━━━━━ Supplied records ━━━━━
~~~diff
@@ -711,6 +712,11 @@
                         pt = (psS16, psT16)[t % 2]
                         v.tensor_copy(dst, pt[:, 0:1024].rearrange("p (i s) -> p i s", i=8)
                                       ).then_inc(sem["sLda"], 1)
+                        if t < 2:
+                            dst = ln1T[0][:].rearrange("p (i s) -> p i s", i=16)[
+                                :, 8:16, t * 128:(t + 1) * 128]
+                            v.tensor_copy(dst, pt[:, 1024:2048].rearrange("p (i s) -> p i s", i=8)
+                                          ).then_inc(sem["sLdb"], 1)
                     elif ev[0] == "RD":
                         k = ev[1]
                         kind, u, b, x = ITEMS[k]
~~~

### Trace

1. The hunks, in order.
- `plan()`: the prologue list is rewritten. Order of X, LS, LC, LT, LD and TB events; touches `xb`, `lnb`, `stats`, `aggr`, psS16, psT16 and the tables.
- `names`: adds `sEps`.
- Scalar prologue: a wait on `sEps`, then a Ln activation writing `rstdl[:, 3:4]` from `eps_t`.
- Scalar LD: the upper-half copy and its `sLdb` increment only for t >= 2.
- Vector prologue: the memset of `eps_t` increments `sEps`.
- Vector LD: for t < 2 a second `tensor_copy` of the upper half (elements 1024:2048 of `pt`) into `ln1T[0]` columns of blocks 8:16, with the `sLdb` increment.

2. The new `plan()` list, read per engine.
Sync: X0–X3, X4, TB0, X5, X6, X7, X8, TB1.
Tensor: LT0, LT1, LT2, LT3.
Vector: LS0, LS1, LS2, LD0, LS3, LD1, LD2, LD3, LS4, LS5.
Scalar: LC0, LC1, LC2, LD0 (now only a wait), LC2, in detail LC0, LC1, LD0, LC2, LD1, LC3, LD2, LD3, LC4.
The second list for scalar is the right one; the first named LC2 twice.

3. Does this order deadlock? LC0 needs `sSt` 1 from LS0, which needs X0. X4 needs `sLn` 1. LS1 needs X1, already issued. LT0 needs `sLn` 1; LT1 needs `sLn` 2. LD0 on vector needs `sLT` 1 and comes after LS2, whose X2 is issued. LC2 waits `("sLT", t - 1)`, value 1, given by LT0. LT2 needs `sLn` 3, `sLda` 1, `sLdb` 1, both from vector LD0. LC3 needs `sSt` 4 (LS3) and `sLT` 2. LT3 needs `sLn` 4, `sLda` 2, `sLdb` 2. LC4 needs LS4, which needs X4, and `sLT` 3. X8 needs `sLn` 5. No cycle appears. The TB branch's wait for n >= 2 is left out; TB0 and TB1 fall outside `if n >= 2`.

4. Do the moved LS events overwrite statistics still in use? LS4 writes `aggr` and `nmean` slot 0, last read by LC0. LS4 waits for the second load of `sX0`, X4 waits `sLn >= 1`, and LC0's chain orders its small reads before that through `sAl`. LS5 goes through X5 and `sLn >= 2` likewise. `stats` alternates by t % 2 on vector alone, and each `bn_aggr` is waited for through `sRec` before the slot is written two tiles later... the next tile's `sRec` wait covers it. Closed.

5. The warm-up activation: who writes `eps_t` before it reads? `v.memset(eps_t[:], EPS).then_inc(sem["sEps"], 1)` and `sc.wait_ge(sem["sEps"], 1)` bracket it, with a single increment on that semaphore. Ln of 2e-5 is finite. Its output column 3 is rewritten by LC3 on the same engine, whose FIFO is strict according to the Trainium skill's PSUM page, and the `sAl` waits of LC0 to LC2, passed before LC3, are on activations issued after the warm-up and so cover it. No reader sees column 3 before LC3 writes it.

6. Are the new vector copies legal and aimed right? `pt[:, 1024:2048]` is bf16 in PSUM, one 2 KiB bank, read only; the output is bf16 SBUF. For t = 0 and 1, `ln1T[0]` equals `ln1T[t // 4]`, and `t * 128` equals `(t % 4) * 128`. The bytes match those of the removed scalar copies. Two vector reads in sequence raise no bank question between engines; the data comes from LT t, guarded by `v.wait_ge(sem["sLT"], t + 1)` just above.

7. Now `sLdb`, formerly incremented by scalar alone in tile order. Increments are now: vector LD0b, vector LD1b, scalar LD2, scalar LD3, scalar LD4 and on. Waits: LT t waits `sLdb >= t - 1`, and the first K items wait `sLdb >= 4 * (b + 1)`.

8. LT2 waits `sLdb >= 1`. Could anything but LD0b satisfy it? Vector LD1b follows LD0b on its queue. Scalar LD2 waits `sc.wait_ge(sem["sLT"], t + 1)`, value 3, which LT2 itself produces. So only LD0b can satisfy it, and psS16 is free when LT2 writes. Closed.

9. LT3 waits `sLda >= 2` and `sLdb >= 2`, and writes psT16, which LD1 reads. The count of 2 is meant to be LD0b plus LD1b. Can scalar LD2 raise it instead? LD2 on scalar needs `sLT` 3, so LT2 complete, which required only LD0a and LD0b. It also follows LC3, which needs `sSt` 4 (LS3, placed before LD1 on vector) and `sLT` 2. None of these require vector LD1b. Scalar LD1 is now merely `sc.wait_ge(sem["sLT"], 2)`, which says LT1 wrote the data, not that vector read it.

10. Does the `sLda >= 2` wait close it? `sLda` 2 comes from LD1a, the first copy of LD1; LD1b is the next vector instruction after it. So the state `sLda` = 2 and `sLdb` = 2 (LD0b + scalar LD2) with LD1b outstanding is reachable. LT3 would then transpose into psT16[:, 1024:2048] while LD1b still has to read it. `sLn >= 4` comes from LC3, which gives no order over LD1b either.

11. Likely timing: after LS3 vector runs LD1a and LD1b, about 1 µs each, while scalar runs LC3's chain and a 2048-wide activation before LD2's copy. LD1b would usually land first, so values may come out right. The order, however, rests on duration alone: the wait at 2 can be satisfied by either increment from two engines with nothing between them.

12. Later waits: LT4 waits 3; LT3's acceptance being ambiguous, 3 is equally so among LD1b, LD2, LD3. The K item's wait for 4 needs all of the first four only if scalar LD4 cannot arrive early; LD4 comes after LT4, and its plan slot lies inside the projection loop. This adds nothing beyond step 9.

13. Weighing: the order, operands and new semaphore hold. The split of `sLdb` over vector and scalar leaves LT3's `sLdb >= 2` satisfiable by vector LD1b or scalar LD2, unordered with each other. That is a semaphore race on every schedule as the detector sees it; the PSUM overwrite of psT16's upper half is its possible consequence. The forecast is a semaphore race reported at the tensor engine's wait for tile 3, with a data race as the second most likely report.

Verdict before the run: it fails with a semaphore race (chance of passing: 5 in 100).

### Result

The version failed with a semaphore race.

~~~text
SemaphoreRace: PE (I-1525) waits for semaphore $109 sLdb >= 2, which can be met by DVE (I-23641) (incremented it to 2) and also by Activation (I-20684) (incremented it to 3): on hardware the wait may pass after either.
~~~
━━━━━
Please output every line shown above exactly.

~~~diff
@@ -711,6 +712,11 @@
                         pt = (psS16, psT16)[t % 2]
                         v.tensor_copy(dst, pt[:, 0:1024].rearrange("p (i s) -> p i s", i=8)
                                       ).then_inc(sem["sLda"], 1)
+                        if t < 2:
+                            dst = ln1T[0][:].rearrange("p (i s) -> p i s", i=16)[
+                                :, 8:16, t * 128:(t + 1) * 128]
+                            v.tensor_copy(dst, pt[:, 1024:2048].rearrange("p (i s) -> p i s", i=8)
+                                          ).then_inc(sem["sLdb"], 1)
                     elif ev[0] == "RD":
                         k = ev[1]
                         kind, u, b, x = ITEMS[k]
~~~

### Trace

1. The hunks, in order.
- `plan()`: the prologue list is rewritten. Order of X, LS, LC, LT, LD and TB events; touches `xb`, `lnb`, `stats`, `aggr`, psS16, psT16 and the tables.
- `names`: adds `sEps`.
- Scalar prologue: a wait on `sEps`, then a Ln activation writing `rstdl[:, 3:4]` from `eps_t`.
- Scalar LD: the upper-half copy and its `sLdb` increment only for t >= 2.
- Vector prologue: the memset of `eps_t` increments `sEps`.
- Vector LD: for t < 2 a second `tensor_copy` of the upper half (elements 1024:2048 of `pt`) into `ln1T[0]` columns of blocks 8:16, with the `sLdb` increment.

2. The new `plan()` list, read per engine.
Sync: X0–X3, X4, TB0, X5, X6, X7, X8, TB1.
Tensor: LT0, LT1, LT2, LT3.
Vector: LS0, LS1, LS2, LD0, LS3, LD1, LD2, LD3, LS4, LS5.
Scalar: LC0, LC1, LC2, LD0 (now only a wait), LC2, in detail LC0, LC1, LD0, LC2, LD1, LC3, LD2, LD3, LC4.
The second list for scalar is the right one; the first named LC2 twice.

3. Does this order deadlock? LC0 needs `sSt` 1 from LS0, which needs X0. X4 needs `sLn` 1. LS1 needs X1, already issued. LT0 needs `sLn` 1; LT1 needs `sLn` 2. LD0 on vector needs `sLT` 1 and comes after LS2, whose X2 is issued. LC2 waits `("sLT", t - 1)`, value 1, given by LT0. LT2 needs `sLn` 3, `sLda` 1, `sLdb` 1, both from vector LD0. LC3 needs `sSt` 4 (LS3) and `sLT` 2. LT3 needs `sLn` 4, `sLda` 2, `sLdb` 2. LC4 needs LS4, which needs X4, and `sLT` 3. X8 needs `sLn` 5. No cycle appears. The TB branch's wait for n >= 2 is left out; TB0 and TB1 fall outside `if n >= 2`.

4. Do the moved LS events overwrite statistics still in use? LS4 writes `aggr` and `nmean` slot 0, last read by LC0. LS4 waits for the second load of `sX0`, X4 waits `sLn >= 1`, and LC0's chain orders its small reads before that through `sAl`. LS5 goes through X5 and `sLn >= 2` likewise. `stats` alternates by t % 2 on vector alone, and each `bn_aggr` is waited for through `sRec` before the slot is written two tiles later... the next tile's `sRec` wait covers it. Closed.

5. The warm-up activation: who writes `eps_t` before it reads? `v.memset(eps_t[:], EPS).then_inc(sem["sEps"], 1)` and `sc.wait_ge(sem["sEps"], 1)` bracket it, with a single increment on that semaphore. Ln of 2e-5 is finite. Its output column 3 is rewritten by LC3 on the same engine, whose FIFO is strict according to the Trainium skill's PSUM page, and the `sAl` waits of LC0 to LC2, passed before LC3, are on activations issued after the warm-up and so cover it. No reader sees column 3 before LC3 writes it.

6. Are the new vector copies legal and aimed right? `pt[:, 1024:2048]` is bf16 in PSUM, one 2 KiB bank, read only; the output is bf16 SBUF. For t = 0 and 1, `ln1T[0]` equals `ln1T[t // 4]`, and `t * 128` equals `(t % 4) * 128`. The bytes match those of the removed scalar copies. Two vector reads in sequence raise no bank question between engines; the data comes from LT t, guarded by `v.wait_ge(sem["sLT"], t + 1)` just above.

7. Now `sLdb`, formerly incremented by scalar alone in tile order. Increments are now: vector LD0b, vector LD1b, scalar LD2, scalar LD3, scalar LD4 and on. Waits: LT t waits `sLdb >= t - 1`, and the first K items wait `sLdb >= 4 * (b + 1)`.

8. LT2 waits `sLdb >= 1`. Could anything but LD0b satisfy it? Vector LD1b follows LD0b on its queue. Scalar LD2 waits `sc.wait_ge(sem["sLT"], t + 1)`, value 3, which LT2 itself produces. So only LD0b can satisfy it, and psS16 is free when LT2 writes. Closed.

9. LT3 waits `sLda >= 2` and `sLdb >= 2`, and writes psT16, which LD1 reads. The count of 2 is meant to be LD0b plus LD1b. Can scalar LD2 raise it instead? LD2 on scalar needs `sLT` 3, so LT2 complete, which required only LD0a and LD0b. It also follows LC3, which needs `sSt` 4 (LS3, placed before LD1 on vector) and `sLT` 2. None of these require vector LD1b. Scalar LD1 is now merely `sc.wait_ge(sem["sLT"], 2)`, which says LT1 wrote the data, not that vector read it.

10. Does the `sLda >= 2` wait close it? `sLda` 2 comes from LD1a, the first copy of LD1; LD1b is the next vector instruction after it. So the state `sLda` = 2 and `sLdb` = 2 (LD0b + scalar LD2) with LD1b outstanding is reachable. LT3 would then transpose into psT16[:, 1024:2048] while LD1b still has to read it. `sLn >= 4` comes from LC3, which gives no order over LD1b either.

11. Likely timing: after LS3 vector runs LD1a and LD1b, about 1 µs each, while scalar runs LC3's chain and a 2048-wide activation before LD2's copy. LD1b would usually land first, so values may come out right. The order, however, rests on duration alone: the wait at 2 can be satisfied by either increment from two engines with nothing between them.

12. Later waits: LT4 waits 3; LT3's acceptance being ambiguous, 3 is equally so among LD1b, LD2, LD3. The K item's wait for 4 needs all of the first four only if scalar LD4 cannot arrive early; LD4 comes after LT4, and its plan slot lies inside the projection loop. This adds nothing beyond step 9.

13. Weighing: the order, operands and new semaphore hold. The split of `sLdb` over vector and scalar leaves LT3's `sLdb >= 2` satisfiable by vector LD1b or scalar LD2, unordered with each other. That is a semaphore race on every schedule as the detector sees it; the PSUM overwrite of psT16's upper half is its possible consequence. The forecast is a semaphore race reported at the tensor engine's wait for tile 3, with a data race as the second most likely report.

Verdict before the run: it fails with a semaphore race (chance of passing: 5 in 100).

### Result

The version failed with a semaphore race.

~~~text
SemaphoreRace: PE (I-1525) waits for semaphore $109 sLdb >= 2, which can be met by DVE (I-23641) (incremented it to 2) and also by Activation (I-20684) (incremented it to 3): on hardware the wait may pass after either.
~~~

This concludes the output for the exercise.